Gracias a esta historiografía pueden convivir en el mismo nivel imaginario dos liberales como Benito Juárez y Francisco I. Madero, con un colectivista como Lázaro Cárdenas, que niega los idearios y políticas de los dos primeros. ¿Por qué notar la diferencia, si el kitsch sólo busca evocar una noción de grandeza? Veamos dos ejemplos de polarización a través de la historiografía.

El primero es el uso de la palabra “conservador” para descalificar, asumiendo que los afines al líder son “liberales”; aun cuando no tengan algo en común con ese ideario o sabiendo que muchos de quienes son tachados de “conservadores” son de hecho liberales. ¿Importa si López Obrador es reconocido como la encarnación del zeitgeist?
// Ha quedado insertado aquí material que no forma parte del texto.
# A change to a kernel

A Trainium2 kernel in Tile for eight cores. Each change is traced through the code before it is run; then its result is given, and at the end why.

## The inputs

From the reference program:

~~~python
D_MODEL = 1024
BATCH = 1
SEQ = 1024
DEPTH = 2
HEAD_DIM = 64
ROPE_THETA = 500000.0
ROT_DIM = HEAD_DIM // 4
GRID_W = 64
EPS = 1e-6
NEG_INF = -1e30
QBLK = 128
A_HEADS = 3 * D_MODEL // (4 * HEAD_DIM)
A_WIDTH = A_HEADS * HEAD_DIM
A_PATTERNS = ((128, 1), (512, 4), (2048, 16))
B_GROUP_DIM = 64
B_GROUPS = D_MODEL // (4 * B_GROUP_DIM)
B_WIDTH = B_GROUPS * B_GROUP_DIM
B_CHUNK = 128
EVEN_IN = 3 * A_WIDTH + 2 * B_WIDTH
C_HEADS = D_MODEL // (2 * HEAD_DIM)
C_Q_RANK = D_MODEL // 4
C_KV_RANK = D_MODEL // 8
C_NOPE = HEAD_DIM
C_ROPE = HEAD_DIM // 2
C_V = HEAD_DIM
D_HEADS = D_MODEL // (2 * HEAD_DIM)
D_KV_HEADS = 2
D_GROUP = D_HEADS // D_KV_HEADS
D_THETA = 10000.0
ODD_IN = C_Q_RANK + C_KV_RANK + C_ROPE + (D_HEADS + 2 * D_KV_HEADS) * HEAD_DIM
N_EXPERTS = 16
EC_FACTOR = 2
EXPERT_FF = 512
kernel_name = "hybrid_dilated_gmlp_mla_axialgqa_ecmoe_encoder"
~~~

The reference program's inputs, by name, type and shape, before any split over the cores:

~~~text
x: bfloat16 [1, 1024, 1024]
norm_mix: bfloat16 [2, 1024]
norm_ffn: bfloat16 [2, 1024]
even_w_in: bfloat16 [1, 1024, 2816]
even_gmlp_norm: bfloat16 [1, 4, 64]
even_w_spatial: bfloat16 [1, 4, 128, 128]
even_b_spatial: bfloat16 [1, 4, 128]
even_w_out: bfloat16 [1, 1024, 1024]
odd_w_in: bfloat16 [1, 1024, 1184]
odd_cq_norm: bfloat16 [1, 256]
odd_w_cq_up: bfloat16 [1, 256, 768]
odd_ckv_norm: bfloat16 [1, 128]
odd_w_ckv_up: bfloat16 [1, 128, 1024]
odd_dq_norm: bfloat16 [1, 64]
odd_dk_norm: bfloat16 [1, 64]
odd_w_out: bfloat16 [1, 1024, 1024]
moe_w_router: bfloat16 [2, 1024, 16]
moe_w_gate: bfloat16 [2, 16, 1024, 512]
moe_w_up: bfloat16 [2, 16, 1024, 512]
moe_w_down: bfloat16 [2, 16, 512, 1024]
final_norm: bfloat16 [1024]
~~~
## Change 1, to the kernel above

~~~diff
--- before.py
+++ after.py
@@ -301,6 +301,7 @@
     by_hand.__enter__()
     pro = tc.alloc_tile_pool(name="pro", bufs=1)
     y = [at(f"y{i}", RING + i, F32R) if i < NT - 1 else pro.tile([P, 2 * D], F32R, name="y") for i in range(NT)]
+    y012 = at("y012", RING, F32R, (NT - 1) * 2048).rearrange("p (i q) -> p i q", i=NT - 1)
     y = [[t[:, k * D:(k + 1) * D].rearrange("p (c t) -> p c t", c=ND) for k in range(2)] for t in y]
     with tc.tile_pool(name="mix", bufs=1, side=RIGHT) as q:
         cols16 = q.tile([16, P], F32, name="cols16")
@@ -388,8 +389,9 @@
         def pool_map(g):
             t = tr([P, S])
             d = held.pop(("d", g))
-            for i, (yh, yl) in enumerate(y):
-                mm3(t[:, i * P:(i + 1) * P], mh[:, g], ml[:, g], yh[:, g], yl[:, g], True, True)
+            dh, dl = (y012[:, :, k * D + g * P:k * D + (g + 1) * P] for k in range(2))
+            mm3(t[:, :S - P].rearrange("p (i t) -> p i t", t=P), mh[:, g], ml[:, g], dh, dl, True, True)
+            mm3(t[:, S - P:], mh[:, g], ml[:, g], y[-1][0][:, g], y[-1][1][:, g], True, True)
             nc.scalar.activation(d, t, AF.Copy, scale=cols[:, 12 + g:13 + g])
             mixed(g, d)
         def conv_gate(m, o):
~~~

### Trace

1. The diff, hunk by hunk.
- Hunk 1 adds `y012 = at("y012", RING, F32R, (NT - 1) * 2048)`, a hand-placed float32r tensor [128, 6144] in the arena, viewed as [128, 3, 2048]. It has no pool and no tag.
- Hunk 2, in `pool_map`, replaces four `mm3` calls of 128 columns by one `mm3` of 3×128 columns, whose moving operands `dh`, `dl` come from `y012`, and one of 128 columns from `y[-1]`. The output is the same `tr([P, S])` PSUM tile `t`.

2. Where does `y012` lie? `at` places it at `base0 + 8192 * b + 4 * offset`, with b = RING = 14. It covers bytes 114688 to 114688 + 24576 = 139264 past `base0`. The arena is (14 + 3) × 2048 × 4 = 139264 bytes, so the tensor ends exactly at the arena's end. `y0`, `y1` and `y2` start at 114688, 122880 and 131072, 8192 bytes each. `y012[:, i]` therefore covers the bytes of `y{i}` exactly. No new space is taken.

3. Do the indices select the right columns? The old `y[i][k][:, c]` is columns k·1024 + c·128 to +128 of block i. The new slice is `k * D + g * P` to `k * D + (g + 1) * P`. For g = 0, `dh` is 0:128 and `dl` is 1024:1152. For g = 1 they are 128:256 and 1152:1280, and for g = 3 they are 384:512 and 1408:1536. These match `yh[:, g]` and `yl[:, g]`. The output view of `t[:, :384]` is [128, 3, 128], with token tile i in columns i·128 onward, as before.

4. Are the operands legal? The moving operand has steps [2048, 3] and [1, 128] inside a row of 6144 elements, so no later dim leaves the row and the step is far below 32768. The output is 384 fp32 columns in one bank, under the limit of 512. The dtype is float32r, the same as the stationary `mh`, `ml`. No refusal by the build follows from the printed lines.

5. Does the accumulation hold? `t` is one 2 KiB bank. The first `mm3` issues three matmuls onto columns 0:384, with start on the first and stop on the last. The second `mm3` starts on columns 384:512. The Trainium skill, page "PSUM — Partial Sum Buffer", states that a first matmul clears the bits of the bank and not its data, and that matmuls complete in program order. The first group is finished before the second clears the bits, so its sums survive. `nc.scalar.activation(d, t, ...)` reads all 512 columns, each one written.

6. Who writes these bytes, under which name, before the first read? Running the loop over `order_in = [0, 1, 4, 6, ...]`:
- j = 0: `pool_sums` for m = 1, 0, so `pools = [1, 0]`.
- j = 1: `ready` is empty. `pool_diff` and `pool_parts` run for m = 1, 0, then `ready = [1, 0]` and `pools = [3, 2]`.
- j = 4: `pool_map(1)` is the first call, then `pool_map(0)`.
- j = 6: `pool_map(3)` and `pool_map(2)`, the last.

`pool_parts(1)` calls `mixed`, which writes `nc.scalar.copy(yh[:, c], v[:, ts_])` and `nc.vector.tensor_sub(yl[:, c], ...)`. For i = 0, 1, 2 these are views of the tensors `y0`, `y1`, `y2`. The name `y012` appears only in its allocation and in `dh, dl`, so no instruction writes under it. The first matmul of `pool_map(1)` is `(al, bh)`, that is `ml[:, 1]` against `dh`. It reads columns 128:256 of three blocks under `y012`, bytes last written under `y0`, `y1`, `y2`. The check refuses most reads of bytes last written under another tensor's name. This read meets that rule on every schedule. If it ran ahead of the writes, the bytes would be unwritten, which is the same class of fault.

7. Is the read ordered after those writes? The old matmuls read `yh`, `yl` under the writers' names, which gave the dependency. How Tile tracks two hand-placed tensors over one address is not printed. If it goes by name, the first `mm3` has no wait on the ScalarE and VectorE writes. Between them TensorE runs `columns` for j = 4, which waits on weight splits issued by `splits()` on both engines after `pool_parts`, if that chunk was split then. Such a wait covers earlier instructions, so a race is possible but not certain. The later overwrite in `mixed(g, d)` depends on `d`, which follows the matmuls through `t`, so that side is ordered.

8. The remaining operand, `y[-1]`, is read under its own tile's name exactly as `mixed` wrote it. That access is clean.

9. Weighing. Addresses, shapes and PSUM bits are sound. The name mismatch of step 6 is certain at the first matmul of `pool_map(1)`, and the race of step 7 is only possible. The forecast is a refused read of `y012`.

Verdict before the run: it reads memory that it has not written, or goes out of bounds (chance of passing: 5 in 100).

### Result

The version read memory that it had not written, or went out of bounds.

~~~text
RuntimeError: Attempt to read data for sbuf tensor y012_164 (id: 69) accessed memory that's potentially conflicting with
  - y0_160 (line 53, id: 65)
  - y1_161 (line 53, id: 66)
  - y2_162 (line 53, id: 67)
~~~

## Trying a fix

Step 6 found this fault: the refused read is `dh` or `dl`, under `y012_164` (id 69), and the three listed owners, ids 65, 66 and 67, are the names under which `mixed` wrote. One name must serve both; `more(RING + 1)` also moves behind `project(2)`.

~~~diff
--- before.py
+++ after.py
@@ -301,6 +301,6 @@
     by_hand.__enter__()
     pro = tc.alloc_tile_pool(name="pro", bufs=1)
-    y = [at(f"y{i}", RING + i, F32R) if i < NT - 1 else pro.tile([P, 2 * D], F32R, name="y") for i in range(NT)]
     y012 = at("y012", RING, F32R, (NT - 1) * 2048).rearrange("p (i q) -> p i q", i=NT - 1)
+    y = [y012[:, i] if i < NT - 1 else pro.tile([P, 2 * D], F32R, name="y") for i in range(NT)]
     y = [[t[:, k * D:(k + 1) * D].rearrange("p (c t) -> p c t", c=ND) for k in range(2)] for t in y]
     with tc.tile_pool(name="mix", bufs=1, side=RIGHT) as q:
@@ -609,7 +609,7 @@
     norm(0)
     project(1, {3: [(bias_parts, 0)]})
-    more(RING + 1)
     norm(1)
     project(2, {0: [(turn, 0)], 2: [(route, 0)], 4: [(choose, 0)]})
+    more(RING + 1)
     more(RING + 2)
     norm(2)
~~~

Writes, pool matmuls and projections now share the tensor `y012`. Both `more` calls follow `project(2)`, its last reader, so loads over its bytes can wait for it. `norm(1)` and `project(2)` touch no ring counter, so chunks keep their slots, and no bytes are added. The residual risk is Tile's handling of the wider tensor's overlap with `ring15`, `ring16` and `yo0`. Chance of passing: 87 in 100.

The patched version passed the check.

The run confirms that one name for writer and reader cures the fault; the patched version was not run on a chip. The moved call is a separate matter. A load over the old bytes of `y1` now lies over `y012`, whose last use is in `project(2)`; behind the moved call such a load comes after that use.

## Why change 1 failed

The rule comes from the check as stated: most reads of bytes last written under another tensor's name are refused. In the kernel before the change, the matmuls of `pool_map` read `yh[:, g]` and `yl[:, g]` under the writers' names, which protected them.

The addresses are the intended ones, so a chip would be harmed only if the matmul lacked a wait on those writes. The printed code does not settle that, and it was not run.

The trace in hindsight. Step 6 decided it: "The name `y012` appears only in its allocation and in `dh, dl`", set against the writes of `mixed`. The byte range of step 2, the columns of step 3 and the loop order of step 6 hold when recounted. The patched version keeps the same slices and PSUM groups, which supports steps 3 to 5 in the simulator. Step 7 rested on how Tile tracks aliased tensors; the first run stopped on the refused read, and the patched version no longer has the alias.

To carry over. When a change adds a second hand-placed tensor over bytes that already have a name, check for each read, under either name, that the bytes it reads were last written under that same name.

El segundo es el término “fifí” para denostar a la prensa que no coincide con sus visiones, en un intento por minar la confianza del público en la libertad de expresión. El propio López Obrador ha llegado a afirmar que ese nombre era el que se daba a quienes apoyaron a Victoriano Huerta para derrocar a Madero.

Mafia

Se entiende por “mafia” al fenómeno criminal típico de la Sicilia occidental donde, siguiendo un esquema de propiedad latifundista, se establecen relaciones de lealtad verticales al interior de un grupo, basadas en leyes no escritas y rituales de iniciación. Sus ramificaciones pueden ir más allá del grupo delictivo, hacia el gobierno y el sector privado.

Esta imagen de complicidad vertical y secrecía ha servido para implantar en el imaginario la existencia de una “mafia del poder” para suplir dos expresiones que, si bien serían más exactas, no tienen el mismo valor emocional: oligarquía y clase gobernante. Importa la noción de un grupo oscuro y tenebroso para justificar un estado de las cosas.